With that focus, Victoria made her dream a reality – even when it meant being the only girl holding her own in Alaska or Tulsequah. Annie Boulanger, a fellow Whistler native, is making serious inroads into the BC backcountry – and said recently of Victoria: “When she talks I make sure I listen.” But no one has come close to carving out her niche.

“It’s difficult being a girl following some dudes up there, tagging along. That part’s hard,” says Victoria. “But I am surprised that more girls didn’t do it because the rewards, to me, are so great.”

Difficulties aside, support for women is definitely on the rise. Victoria agrees but reckons bottom lines have driven the interest from both industry and the media: “When the snowboarding companies stopped growing, they were like, ‘Which segment is growing fastest? Oh, women and kids.’ So even if they didn’t believe in those markets before, they’re willing to put the dollars into it now. Now girls are riding together, it’s more competitive and they’re going off, right? Maybe women wouldn’t be so behind the men all this time if they’d had all this support back then.”

Victoria is refreshingly uninhibited – about everything bar her age, a statistic she keeps somewhat under wraps. I find this bizarre – simply because if I had helped mould the very heart of snowboarding’s history, and was still pushing the frontiers of progression, I’d be shouting those double digits from a rooftop. Question is, do the jibbing park bunnies appreciate what she does?

“Snowboarding went through a stage where there was none of that going on. It was all about who’s coming up fresh, who’s the new kid pushing the limits. The older pros are starting to get more respect. Because to be a good big-mountain rider, you have to be doing it a while. You could be a ripping talented rider and go to Alaska and just go crazy. But most people know you’re just rolling the dice. Experience counts for a lot, and the older I get the more I appreciate that.”

With our stomachs the only check on time, we decide to grab lunch before heading back to Victoria’s house. Bumbling along in her eco-friendly Smart car, the conversation naturally turns green. By the time we reach the café, order and eat, it’s turned to the impending peak oil crisis – a plausible theory that oil will run out in our lifetime. Pushing her salmon burger aside, Victoria gesticulates an air-borne diagram that precisely depicts the point at which demand will outstrip supply.

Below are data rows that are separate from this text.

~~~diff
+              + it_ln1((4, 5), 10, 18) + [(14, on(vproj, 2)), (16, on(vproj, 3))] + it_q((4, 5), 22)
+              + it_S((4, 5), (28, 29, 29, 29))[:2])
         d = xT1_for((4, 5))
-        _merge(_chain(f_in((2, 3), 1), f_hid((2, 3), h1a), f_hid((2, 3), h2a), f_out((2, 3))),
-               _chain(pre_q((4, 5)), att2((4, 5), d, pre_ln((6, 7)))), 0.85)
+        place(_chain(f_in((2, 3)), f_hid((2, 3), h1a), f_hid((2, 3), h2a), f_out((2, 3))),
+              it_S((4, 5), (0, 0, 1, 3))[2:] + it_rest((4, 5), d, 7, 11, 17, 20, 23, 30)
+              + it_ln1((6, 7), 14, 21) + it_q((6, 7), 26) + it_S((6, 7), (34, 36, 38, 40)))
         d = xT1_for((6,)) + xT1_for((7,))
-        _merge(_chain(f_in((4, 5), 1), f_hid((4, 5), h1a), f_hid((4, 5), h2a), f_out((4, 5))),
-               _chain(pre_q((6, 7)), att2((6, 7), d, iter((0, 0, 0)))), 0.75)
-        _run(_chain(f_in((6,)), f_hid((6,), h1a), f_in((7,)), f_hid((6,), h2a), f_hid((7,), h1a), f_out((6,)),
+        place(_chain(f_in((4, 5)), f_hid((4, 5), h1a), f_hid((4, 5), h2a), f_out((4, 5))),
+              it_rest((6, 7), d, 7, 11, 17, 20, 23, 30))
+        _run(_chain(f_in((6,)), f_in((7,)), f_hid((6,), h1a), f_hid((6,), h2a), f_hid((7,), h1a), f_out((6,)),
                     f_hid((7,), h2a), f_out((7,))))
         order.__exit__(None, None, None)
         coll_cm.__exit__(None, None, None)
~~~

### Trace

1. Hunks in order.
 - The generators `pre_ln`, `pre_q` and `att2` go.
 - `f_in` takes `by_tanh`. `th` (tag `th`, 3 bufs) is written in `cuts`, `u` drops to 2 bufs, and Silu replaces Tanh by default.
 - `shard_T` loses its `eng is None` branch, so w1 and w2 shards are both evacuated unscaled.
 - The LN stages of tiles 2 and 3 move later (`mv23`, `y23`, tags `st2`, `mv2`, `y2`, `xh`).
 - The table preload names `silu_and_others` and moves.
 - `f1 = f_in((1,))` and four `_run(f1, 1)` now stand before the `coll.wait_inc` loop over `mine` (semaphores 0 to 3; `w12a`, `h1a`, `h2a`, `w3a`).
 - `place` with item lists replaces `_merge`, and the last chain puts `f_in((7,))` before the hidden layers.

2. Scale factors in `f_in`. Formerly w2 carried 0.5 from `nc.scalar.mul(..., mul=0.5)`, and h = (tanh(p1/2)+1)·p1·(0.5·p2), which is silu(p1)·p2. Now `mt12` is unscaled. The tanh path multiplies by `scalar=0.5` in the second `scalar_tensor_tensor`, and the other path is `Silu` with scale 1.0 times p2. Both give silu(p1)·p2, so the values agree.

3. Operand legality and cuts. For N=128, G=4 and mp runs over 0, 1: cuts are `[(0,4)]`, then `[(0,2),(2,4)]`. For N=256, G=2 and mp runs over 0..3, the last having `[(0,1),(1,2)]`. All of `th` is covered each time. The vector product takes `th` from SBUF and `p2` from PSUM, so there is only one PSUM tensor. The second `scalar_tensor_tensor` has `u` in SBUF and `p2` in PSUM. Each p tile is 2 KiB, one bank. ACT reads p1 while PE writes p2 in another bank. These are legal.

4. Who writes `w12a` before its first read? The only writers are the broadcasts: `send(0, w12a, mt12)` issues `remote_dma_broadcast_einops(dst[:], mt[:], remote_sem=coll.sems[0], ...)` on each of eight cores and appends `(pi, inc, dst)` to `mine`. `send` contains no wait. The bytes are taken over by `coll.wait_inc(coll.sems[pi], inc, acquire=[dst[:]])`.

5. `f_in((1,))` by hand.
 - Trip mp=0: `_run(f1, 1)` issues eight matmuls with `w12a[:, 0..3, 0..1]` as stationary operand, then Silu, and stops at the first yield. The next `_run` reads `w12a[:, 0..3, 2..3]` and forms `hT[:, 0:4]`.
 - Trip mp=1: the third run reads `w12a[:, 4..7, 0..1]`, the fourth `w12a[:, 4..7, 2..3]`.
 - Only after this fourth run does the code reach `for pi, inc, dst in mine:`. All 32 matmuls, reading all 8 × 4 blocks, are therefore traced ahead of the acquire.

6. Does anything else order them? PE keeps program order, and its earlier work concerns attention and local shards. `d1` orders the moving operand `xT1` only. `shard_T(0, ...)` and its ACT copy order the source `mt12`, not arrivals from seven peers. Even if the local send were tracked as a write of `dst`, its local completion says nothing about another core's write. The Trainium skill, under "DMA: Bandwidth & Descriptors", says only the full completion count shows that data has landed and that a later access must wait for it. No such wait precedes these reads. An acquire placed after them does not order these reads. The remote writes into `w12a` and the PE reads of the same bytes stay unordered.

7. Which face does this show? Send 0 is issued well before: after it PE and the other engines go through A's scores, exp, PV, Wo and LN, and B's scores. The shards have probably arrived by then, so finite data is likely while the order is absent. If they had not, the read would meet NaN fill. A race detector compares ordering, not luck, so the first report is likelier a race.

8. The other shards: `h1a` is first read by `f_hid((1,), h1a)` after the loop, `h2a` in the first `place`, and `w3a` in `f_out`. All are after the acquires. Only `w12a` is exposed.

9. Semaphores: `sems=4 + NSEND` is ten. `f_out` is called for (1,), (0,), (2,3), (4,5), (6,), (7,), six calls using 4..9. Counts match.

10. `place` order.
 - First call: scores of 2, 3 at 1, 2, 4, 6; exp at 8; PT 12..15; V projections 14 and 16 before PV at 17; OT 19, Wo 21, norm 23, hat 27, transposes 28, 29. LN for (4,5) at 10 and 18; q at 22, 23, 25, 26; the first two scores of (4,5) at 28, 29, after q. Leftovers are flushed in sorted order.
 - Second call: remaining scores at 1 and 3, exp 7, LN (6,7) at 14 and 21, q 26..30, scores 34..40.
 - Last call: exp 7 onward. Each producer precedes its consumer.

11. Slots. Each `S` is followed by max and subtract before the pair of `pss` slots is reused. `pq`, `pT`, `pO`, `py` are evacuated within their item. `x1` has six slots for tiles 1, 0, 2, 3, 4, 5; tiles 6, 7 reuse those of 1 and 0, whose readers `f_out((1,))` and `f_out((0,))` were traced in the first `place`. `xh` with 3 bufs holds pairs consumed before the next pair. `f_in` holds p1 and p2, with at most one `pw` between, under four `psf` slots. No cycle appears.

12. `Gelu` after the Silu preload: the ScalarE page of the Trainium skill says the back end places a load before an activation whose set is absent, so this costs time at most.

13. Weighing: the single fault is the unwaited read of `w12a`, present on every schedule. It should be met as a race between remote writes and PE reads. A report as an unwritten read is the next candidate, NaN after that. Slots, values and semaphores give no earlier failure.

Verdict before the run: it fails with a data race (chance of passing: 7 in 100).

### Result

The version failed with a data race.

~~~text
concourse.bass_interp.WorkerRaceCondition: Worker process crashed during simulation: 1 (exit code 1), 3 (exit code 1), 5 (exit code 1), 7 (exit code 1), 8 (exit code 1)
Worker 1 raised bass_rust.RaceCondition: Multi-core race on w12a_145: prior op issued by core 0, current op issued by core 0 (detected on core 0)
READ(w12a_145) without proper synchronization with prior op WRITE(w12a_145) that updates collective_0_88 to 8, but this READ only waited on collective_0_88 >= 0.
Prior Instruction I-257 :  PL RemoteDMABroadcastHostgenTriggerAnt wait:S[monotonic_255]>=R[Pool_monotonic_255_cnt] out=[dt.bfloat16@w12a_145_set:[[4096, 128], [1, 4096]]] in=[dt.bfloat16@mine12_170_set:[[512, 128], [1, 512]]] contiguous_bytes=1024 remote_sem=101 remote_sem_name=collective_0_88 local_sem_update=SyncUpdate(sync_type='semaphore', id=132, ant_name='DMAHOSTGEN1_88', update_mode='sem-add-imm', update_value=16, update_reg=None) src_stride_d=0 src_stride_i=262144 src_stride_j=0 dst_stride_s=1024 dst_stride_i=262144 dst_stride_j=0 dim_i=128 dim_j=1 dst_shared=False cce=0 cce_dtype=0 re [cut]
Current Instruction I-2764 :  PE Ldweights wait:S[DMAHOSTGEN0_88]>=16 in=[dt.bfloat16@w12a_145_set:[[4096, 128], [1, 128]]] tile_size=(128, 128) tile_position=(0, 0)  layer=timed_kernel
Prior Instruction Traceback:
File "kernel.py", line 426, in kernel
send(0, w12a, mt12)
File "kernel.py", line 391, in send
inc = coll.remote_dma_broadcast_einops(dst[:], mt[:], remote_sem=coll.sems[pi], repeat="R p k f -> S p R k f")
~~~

She is genuinely freaked out, but she is also genuinely ebullient, even at her most serious. “Sorry for talking about the coming economic collapse!” she laughs. “I’ve just been reading a lot recently.”

I ask where this awareness stems from. “I grew up in the country,” she says, “so it was always quite shocking to fly in over big cities. I’d look down and go, ‘Wow! Where does all the shit go? And where does all the water come from in this desert? I always wondered why people don’t talk about it – why everyone isn’t super concerned and freaking out. It’s always been puzzling for me. The older I get the more I understand – it’s not a fun subject and nobody really feels they can make a difference. It feels discouraging, like a useless battle, when some things are going on to counteract you by millions of miles. But there’s been this huge turnaround in awareness. Whether people have watched some independent films or are reading more, everyone is picking up on the vibrations in the ether. The vibration that there’s big change going on right now.”

When Victoria’s tiny car pulls into her driveway after lunch, it’s greeted by a monster SUV with a gas-guzzling sled strapped to the back – essential armour for backcountry exploits. Victoria is the first to acknowledge the paradox: “Snowboarding is a healthy thing for humans, but travelling to snowboard can have its toll. It’s a very touchy subject – kind of like animals in zoos; it’s so bad, but at the same time they’re champions for their species. Snowboarding’s the same. When I get dizzy in my life and have a bunch of things to do, I know snowboarding’s really good.”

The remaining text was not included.